The rendered Markdown file should, for each step, show your R code, the output, and your interpretation.

Part 3: Conducting and Reporting the Analysis

In Part 3, you will conduct a regression-type data anlaysis, following the reporting procedure explained in Zuur and Ieno, 2016. The steps to this assignment include:

  1. Identify the dependency structure in the data
  2. Present the statistical model
  3. Fit the model
  4. Validate the model
  5. Interpret and present the numerical output of the model
  6. Create a visual representation of the model
  7. Simulate from the model

Timeline and Submission

Part 3 is due by the end of week 12

The deliverable for Part 3 is a rendered markdown document, as a PDF or HTML file.

Grading

The rendered Markdown file should, for each step, show your R code, the output, and your interpretation.

Rubric enclosed in Teams.

Between parts 1, 2, and 3, the Major Assignment is worth 60% of the course grade.

Minor Assignment 1

Conduct a Simple Data Exploration

For your first minor assignment, your task is to perform a simple data exploration.

The data are from Derek Ogle’s fishR website: http://derekogle.com/fishR/data/data-html/YERockfish.html

Imagine you have been given this dataset and you are asked: To what extent can you predict the maturity stage of Yelloweye Rockfish from their age and length?

Please download this R Project:

Complete the following steps:

  • Open the file LASTNAME_MinorAssignment1.rmd
  • This document will provide you a template to do your data exploration, and includes code for relevant plots at each step
  • Complete the document, including explanations for your interpretation of the plots at each step
  • Render your Markdown document as an HTML file (replace LASTNAME with your actual last name)
  • Submit ONLY THE HTML FILE via Teams

Rubric and Grading

Assignment value:

3 marks for each step of the data exploration (8 steps total)

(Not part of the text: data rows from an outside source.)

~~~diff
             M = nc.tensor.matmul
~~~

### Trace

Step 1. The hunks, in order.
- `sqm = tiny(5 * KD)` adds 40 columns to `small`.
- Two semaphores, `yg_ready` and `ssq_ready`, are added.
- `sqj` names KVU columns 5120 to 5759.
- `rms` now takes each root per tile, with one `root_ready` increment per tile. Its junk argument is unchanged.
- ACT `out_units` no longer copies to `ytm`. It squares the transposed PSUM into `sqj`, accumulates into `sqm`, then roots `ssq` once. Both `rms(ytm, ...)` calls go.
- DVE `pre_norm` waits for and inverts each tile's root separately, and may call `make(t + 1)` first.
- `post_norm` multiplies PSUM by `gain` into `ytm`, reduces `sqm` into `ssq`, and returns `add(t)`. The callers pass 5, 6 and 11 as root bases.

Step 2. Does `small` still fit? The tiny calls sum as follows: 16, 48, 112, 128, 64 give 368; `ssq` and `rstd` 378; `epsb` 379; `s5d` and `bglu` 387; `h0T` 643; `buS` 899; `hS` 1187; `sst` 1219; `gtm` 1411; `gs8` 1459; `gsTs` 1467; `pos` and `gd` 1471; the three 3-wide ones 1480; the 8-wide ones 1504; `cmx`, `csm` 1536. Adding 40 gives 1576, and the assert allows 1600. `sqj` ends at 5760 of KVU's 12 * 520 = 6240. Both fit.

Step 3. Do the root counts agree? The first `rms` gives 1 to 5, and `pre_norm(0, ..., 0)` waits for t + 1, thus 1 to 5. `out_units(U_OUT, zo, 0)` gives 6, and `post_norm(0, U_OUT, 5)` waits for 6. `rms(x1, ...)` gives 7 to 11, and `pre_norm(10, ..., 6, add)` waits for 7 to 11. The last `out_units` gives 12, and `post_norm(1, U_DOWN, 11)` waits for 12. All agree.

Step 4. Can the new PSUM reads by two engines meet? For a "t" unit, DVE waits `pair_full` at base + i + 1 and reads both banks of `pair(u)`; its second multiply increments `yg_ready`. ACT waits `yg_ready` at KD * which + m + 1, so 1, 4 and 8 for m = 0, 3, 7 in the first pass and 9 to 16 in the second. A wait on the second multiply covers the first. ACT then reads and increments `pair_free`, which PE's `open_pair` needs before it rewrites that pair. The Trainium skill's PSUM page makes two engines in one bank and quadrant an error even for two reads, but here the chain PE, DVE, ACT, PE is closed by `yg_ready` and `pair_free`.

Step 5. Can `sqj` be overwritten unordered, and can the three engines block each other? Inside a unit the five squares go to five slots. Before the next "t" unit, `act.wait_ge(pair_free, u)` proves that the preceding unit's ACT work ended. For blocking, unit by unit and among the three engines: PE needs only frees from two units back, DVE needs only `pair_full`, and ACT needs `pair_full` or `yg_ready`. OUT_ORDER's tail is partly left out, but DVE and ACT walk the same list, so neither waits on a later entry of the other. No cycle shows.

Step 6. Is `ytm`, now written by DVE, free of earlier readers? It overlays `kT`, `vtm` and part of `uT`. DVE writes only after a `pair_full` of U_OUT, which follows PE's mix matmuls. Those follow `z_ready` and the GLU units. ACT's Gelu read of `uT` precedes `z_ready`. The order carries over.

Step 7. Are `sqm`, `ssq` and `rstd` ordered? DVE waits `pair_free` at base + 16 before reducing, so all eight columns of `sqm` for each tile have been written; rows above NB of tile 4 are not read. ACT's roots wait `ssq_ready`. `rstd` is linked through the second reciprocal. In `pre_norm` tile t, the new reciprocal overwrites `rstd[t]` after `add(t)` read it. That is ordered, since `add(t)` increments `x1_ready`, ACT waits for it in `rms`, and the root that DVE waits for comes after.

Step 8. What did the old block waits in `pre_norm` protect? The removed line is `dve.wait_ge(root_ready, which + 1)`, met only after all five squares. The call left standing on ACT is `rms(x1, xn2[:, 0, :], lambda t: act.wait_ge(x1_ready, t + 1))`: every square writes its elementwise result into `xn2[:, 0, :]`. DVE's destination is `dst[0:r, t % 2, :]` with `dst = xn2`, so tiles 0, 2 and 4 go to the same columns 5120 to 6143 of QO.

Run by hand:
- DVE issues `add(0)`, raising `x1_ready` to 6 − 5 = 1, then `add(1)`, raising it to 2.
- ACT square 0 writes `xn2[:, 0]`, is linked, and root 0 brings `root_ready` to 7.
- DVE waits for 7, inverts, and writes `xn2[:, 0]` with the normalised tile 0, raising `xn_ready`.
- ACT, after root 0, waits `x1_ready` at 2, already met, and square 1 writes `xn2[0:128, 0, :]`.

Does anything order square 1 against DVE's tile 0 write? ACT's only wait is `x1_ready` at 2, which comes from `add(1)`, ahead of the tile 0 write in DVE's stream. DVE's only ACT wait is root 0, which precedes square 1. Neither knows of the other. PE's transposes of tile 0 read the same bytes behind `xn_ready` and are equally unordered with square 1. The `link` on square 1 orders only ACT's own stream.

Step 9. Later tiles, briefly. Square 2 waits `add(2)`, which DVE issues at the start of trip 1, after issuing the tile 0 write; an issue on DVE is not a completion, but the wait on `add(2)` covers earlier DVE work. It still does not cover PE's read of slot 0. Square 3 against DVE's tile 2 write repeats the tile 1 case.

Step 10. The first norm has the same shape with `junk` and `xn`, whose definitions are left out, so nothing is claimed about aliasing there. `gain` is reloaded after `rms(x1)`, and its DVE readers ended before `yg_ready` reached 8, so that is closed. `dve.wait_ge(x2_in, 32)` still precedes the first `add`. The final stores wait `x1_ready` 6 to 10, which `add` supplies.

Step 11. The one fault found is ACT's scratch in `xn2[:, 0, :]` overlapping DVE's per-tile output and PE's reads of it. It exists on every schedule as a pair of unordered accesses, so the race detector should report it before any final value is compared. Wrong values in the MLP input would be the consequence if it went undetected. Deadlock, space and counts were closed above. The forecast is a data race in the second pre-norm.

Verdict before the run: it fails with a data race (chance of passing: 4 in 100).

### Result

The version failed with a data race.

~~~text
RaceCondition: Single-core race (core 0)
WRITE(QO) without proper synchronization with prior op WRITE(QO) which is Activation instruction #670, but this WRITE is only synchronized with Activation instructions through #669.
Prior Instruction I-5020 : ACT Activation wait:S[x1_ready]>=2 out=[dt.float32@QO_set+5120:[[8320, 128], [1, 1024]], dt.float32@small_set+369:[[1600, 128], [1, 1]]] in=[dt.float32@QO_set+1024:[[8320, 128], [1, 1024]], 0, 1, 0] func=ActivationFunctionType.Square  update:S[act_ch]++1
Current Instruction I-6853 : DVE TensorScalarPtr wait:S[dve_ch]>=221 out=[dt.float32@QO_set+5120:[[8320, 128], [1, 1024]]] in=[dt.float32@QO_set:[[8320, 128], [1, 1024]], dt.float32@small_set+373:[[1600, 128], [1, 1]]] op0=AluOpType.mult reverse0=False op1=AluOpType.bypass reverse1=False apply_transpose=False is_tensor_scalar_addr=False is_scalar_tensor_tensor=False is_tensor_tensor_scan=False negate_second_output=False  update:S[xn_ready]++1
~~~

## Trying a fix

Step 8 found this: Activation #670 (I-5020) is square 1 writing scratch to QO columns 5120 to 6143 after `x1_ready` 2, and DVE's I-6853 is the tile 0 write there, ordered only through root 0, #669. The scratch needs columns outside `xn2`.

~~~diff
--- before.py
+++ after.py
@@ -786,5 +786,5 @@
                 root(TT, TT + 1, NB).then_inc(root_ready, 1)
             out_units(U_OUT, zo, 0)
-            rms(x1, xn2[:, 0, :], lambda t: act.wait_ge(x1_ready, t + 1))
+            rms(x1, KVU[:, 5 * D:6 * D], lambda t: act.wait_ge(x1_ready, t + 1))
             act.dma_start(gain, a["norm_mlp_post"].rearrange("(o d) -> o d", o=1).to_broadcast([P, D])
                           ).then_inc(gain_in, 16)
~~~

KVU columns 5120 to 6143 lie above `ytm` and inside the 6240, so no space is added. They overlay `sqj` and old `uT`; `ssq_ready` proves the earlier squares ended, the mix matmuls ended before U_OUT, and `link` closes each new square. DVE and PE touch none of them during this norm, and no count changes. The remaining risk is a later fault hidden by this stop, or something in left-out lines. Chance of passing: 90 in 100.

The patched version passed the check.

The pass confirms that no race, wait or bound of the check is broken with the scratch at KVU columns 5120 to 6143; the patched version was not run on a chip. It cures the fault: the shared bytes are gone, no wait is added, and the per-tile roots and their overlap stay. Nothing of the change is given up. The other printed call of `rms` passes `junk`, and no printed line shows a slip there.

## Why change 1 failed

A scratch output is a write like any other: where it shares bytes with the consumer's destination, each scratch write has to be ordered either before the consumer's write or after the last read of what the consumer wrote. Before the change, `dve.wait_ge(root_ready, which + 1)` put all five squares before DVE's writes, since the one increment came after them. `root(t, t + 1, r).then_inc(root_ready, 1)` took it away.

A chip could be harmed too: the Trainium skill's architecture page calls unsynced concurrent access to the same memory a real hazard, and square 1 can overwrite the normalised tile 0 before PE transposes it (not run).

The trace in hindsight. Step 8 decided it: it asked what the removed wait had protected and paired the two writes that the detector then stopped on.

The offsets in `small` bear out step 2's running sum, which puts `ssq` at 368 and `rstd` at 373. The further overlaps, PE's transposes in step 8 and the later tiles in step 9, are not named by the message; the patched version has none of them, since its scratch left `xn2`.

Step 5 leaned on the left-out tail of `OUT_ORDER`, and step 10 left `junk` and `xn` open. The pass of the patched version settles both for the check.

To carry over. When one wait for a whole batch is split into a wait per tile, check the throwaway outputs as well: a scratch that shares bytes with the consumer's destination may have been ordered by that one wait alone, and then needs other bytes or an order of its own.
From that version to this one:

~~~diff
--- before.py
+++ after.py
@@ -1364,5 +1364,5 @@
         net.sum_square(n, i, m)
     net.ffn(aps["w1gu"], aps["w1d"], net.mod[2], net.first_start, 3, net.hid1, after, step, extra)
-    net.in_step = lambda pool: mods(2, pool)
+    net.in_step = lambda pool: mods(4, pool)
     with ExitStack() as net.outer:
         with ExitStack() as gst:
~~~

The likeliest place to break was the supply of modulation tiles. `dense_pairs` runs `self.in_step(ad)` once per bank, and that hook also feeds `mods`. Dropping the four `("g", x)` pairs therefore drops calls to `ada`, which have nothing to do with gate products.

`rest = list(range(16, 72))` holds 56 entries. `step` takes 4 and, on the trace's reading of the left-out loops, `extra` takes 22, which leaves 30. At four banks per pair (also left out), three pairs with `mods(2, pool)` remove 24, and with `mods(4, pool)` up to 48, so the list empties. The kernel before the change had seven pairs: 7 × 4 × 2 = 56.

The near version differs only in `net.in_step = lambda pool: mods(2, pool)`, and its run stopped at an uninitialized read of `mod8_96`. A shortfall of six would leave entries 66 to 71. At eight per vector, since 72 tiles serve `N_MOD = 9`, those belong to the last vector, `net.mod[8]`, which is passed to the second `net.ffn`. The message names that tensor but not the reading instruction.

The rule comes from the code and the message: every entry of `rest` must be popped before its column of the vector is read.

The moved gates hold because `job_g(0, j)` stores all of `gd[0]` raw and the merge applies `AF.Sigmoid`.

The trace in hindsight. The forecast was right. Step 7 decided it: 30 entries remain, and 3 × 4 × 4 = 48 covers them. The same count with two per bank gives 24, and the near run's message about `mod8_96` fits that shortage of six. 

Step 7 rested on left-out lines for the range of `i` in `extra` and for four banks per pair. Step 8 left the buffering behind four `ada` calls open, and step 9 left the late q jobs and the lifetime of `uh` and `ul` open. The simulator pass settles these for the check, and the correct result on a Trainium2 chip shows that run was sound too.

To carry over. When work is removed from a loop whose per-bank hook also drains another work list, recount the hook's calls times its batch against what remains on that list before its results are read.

/1 All relevant variables are assessed at that step
/1 Appropriate plots are used
/1 Description of findings is defensible

Total: /24, scaled to 10% of course grade

Minor Assignment 2

Describe a model from a published study

The purpose here is to make sure you’ve followed everything up until Week 6’s lecture content. The primary objectives of this assignment are:

  • To practice reading a study and accurately reporting what it was that they actually tested, and how they tested it
  • To demonstrate understanding of different types of data
  • To correctly identify the three components of a GLM
  • To think critically about the things being measured

Please read: Lovely CM, O’Connor NJ, Judge ML. 2015. Abundance of non-native crabs in intertidal habitats of New England with natural and artificial structure. PeerJ 3:e1246 https://doi.org/10.7717/peerj.1246

Answer the following questions for experiment 1 only

  1. Define the hypothesis in words.
  2. Describe Y. Is it a count, proportion, etc?
    • How was it measured?
  3. Identify all covariates. What types of data are they (e.g. count, continuous, proportion, binomial, other?)
  4. Sketch the study design, indicating any dependency structure.
    • Note the number of replicates within each treatment group.
  5. Brainstorm: What sources of uncertainty might there be in the measurements of each covariate, and Y? (At least one per variable)
  6. Define each of three parts of the GLM:
    • Write the equation for the predictor function.
    • What distribution defines Y?
    • What is the link function?

NOTE: You may exclude “Week” which would be a random effect, as we have not covered this yet

Total 10% of course grade

Minor Assignment 3

FundaGLMMentals

In this activity, we will focus specifically on building fundamental understanding of GLMMs. I will hand out a worksheet in class and give in-class time to complete it.